FTSOC, let the conclusion be false. Then there are 99 non empty buckets at most. So there is 1 bucket with at least \ceil{2023/99} = 21 balls We keep that bucket aside. So there are at most 2023-99 or 1924 balls remaining in at most 98 buckets. So there is one bucket with at most \ceil{1924/98} = 20 balls Next for at most 1825 balls there is one bucket with 19 balls For 1726 balls one bucket with 18 balls For 1627 balls one with 18 balls For 1528 balls one with 17 balls So now removing all the rest buckets and keeping 17 balls in each of these 6 buckets we get 102 balls in total Contradiction!
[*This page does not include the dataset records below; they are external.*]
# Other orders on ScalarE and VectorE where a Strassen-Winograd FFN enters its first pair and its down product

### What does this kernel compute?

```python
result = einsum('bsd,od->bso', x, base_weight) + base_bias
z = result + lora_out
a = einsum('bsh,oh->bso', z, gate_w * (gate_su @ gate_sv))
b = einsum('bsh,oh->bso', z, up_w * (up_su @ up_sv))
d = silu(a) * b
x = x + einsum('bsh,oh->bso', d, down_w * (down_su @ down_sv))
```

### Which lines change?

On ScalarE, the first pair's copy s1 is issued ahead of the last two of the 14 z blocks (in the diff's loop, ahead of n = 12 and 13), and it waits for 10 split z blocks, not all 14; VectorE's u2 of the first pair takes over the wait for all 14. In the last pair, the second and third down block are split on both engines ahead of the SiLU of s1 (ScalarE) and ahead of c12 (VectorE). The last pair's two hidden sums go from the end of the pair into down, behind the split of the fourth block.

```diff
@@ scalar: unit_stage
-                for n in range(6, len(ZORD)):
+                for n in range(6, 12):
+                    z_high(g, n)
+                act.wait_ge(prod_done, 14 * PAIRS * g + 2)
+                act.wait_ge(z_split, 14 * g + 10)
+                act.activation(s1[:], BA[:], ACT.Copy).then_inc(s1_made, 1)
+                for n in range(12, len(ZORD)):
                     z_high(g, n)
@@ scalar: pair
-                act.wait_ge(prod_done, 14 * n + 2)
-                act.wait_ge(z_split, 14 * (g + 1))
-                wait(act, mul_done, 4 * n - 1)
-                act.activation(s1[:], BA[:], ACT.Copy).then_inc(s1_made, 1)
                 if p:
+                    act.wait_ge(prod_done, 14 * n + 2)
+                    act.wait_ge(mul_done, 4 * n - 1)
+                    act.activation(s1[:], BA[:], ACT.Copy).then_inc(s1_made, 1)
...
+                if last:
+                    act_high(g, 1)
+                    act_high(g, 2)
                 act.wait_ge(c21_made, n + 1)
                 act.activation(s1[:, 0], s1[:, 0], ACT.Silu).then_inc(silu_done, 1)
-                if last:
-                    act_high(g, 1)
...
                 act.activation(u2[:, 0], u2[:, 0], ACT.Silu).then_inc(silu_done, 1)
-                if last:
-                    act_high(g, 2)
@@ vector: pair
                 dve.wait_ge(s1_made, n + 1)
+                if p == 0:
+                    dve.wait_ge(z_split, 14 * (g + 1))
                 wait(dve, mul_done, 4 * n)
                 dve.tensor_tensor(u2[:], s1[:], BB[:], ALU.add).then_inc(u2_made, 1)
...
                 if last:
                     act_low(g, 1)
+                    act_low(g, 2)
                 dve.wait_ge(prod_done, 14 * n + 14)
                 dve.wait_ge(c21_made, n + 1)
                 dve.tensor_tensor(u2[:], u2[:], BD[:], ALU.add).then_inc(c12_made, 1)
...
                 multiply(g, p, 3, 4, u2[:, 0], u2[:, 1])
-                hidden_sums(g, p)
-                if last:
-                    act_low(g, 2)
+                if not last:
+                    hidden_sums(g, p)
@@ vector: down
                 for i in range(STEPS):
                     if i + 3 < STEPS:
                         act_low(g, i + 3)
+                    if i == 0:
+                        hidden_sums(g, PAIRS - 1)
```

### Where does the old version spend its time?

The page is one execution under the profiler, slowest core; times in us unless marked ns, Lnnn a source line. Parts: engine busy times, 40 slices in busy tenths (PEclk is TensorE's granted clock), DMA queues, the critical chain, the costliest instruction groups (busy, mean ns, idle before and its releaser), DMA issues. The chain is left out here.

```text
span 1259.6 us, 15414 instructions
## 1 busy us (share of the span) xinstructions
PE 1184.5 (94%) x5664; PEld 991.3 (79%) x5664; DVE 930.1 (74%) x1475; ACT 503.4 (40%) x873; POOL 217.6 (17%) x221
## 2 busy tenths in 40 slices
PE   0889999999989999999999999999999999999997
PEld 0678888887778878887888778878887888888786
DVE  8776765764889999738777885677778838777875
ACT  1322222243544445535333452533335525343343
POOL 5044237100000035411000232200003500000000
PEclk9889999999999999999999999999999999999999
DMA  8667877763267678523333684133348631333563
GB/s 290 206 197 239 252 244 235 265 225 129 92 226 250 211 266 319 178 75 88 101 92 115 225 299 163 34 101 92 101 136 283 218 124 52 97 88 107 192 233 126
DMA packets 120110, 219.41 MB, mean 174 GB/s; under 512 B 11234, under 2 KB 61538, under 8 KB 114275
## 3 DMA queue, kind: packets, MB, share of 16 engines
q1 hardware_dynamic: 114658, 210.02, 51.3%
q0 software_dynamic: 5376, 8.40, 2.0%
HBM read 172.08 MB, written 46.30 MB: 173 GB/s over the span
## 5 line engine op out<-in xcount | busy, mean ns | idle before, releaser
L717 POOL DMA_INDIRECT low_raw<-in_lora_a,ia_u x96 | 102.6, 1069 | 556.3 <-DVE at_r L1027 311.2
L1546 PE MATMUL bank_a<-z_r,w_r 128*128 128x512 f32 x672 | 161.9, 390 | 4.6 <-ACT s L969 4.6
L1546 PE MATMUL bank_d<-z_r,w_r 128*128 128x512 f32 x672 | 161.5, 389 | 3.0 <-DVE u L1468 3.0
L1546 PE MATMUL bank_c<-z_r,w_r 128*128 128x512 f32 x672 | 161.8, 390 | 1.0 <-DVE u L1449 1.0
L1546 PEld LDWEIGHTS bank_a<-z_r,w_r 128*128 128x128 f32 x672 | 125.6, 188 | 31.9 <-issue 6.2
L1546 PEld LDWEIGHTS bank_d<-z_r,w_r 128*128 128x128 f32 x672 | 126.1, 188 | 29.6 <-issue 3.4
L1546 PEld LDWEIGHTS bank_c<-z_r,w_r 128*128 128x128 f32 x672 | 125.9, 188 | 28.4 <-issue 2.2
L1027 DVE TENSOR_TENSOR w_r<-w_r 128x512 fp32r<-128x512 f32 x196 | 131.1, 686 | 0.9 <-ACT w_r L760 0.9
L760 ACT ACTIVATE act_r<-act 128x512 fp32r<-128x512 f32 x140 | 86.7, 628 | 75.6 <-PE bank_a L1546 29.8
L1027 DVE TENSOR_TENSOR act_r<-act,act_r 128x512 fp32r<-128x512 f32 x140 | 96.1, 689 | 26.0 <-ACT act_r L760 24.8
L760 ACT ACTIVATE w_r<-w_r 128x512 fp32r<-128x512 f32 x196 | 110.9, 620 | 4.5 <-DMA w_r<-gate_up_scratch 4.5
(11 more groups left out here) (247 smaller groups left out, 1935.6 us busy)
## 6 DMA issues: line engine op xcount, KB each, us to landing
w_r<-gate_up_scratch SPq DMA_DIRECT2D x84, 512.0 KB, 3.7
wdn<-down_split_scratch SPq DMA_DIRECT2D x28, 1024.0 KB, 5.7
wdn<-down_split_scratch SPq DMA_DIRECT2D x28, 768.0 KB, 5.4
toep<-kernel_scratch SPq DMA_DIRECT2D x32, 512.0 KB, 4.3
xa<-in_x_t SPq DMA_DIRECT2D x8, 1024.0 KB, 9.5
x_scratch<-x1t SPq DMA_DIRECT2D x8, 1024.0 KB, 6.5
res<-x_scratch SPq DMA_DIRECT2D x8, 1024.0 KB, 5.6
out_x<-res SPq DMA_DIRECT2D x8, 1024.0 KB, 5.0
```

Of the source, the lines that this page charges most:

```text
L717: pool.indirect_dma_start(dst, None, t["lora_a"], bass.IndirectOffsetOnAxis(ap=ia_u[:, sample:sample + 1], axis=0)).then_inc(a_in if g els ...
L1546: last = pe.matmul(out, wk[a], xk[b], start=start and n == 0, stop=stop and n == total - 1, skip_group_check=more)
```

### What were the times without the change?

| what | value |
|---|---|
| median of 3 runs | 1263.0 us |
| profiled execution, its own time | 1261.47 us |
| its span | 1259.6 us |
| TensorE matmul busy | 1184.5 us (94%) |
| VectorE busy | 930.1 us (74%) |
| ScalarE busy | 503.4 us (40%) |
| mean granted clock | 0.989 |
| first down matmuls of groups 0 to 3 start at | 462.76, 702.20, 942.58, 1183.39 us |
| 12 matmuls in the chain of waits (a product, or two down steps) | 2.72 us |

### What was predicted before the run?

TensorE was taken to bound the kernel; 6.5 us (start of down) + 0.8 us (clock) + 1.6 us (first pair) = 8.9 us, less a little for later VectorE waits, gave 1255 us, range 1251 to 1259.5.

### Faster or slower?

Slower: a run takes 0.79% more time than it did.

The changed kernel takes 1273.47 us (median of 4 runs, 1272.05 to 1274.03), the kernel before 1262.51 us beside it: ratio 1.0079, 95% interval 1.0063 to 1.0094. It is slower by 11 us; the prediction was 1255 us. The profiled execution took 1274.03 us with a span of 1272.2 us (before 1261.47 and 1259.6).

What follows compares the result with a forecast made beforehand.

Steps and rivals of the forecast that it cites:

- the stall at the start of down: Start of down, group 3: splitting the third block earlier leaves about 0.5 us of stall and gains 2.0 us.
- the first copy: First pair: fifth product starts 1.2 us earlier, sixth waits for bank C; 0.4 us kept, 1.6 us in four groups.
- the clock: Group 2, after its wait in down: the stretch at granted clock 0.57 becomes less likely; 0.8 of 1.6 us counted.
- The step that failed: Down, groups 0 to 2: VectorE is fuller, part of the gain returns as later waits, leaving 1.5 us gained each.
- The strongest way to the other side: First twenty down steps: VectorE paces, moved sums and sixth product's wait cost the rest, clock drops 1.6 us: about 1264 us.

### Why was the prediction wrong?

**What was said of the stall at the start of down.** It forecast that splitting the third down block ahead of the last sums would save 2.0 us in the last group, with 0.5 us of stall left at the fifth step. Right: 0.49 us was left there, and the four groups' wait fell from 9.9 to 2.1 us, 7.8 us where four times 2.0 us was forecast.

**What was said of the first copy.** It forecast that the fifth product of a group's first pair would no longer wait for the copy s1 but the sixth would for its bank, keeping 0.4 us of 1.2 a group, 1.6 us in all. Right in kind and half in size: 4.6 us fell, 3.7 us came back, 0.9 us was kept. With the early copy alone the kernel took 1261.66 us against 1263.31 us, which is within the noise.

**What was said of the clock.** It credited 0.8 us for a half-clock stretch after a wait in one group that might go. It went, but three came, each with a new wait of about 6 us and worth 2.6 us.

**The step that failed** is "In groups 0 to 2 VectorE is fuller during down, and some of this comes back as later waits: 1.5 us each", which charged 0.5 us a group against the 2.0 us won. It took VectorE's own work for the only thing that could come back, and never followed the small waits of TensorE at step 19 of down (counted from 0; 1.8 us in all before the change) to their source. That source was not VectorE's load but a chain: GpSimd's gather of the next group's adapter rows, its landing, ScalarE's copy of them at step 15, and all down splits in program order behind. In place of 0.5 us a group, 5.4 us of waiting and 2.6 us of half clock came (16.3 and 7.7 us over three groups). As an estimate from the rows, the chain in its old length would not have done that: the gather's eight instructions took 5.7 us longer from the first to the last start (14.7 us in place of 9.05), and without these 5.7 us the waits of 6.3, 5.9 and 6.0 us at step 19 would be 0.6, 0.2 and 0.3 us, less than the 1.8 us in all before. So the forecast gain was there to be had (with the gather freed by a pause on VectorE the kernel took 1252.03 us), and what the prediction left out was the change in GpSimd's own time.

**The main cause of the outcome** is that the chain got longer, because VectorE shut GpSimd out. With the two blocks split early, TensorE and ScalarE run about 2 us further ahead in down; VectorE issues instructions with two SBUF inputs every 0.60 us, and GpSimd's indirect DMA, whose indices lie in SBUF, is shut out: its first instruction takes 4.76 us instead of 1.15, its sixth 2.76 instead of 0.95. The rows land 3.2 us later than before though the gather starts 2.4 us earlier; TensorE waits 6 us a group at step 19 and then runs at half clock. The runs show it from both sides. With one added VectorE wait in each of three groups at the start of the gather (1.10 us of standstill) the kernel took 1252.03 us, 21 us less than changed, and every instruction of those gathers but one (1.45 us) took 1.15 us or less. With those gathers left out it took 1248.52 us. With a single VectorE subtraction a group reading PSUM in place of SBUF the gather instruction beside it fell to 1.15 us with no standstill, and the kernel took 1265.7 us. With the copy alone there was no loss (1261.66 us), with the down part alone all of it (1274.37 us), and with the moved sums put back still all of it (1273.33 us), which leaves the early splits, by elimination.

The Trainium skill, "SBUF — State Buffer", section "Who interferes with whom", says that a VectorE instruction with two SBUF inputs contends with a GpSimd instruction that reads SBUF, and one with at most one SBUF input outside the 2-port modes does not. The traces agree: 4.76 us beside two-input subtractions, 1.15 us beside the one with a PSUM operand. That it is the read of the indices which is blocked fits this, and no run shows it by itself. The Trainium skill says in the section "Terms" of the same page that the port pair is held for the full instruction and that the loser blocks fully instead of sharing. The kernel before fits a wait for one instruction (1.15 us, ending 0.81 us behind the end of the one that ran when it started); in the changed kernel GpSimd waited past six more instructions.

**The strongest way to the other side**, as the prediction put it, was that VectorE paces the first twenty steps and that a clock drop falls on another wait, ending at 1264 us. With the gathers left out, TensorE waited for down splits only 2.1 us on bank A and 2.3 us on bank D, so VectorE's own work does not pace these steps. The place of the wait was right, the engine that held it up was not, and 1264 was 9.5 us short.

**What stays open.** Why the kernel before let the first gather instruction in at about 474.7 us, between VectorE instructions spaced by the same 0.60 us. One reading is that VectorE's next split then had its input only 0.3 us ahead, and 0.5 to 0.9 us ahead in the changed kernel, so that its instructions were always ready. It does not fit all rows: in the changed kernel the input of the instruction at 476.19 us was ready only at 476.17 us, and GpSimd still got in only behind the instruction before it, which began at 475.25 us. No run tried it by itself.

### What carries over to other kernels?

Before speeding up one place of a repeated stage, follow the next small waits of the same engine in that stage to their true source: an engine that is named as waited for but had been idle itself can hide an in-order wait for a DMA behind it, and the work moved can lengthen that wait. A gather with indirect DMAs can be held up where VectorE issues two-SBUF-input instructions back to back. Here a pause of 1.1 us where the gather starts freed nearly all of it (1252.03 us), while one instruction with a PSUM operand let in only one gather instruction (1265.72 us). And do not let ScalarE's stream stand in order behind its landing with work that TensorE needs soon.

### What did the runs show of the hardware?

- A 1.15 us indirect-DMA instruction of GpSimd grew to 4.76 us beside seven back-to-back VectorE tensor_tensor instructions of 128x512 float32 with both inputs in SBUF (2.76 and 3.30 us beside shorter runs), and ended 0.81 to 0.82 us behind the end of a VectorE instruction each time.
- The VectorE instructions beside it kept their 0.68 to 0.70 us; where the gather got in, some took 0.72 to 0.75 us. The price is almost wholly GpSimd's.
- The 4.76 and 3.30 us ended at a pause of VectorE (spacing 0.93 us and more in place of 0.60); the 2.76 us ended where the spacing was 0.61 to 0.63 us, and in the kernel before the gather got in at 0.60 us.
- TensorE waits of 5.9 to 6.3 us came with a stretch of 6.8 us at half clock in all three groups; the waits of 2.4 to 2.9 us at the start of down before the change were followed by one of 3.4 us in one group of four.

If there are more than $99$ buckets, we are done. So, suppose there are exactly $99$ (possibly empty) buckets and let $a_1 \geq a_2 \geq a_3 \geq \dotsb \geq a_{99}$ be their contents. Note that once we have $ka_k \geq 100$ for some $k$, we are done. Indeed, in that case, we can achieve our goal by reducing each of $a_1, \dotsc, a_k$ into $a_k, \dotsc, a_k$ and throwing out the rest. So, suppose that $ka_k < 100$ for all $k$. This means that all the points $(k, a_k)$ lie under the curve $y = 100/x$. Therefore, we have \[ 2023 = a_1 + (a_2 + \dotsb + a_{99}) \leq 99 + \int_1^{99} \frac{100}{x} \,dx = 99 + 100\ln(99) < 559, \]contradiction!

If there are at least $100$ initially non-empty buckets, then we remove balls until exactly one remains in each of them and we are done. So we may assume that we have exactly $99$ buckets, some of which may be empty. Let $a_1 \geq a_2 \geq a_3 \geq \dots \geq a_{99}$ be their initial amounts of balls. If there exists $k$ with $ka_k \geq 100$, then after removing completely $a_{k+1}$, $\ldots$, $a_{99}$ and decreasing each of $a_1,a_2,\ldots,a_{k-1}$ down to $a_k$, we would obtain exactly $k$ non-empty buckets with $a_k$ balls in each, in total $ka_k \geq 100$, hence we would be done. It remains to argue why such $k$ exists. Indeed, if opposite, then $ka_k \leq 99$ for all $k$, thus $a_k \leq \left \lfloor \frac{99}{k} \right \rfloor$, whence the total amount of balls $a_1 + a_2 + \cdots + a_{99}$ does not exceed $\sum_{k=1}^{99} \left \lfloor \frac{99}{k} \right \rfloor = 473 < 2023$, contradiction. (To calculate the sum, just note that each $50 \leq k \leq 99$ contributes with $1$, each $34 \leq k \leq 49$ contributes with $2$, each $25 \leq k \leq 33$ - with $3$, each $20 \leq k \leq 24$ - with $4$, and calculate quickly the rest.) P.S. Taking $a_k = \left \lfloor \frac{99}{k} \right \rfloor$ as initial distribution and utilizing the same argument shows that the best constant is $474$.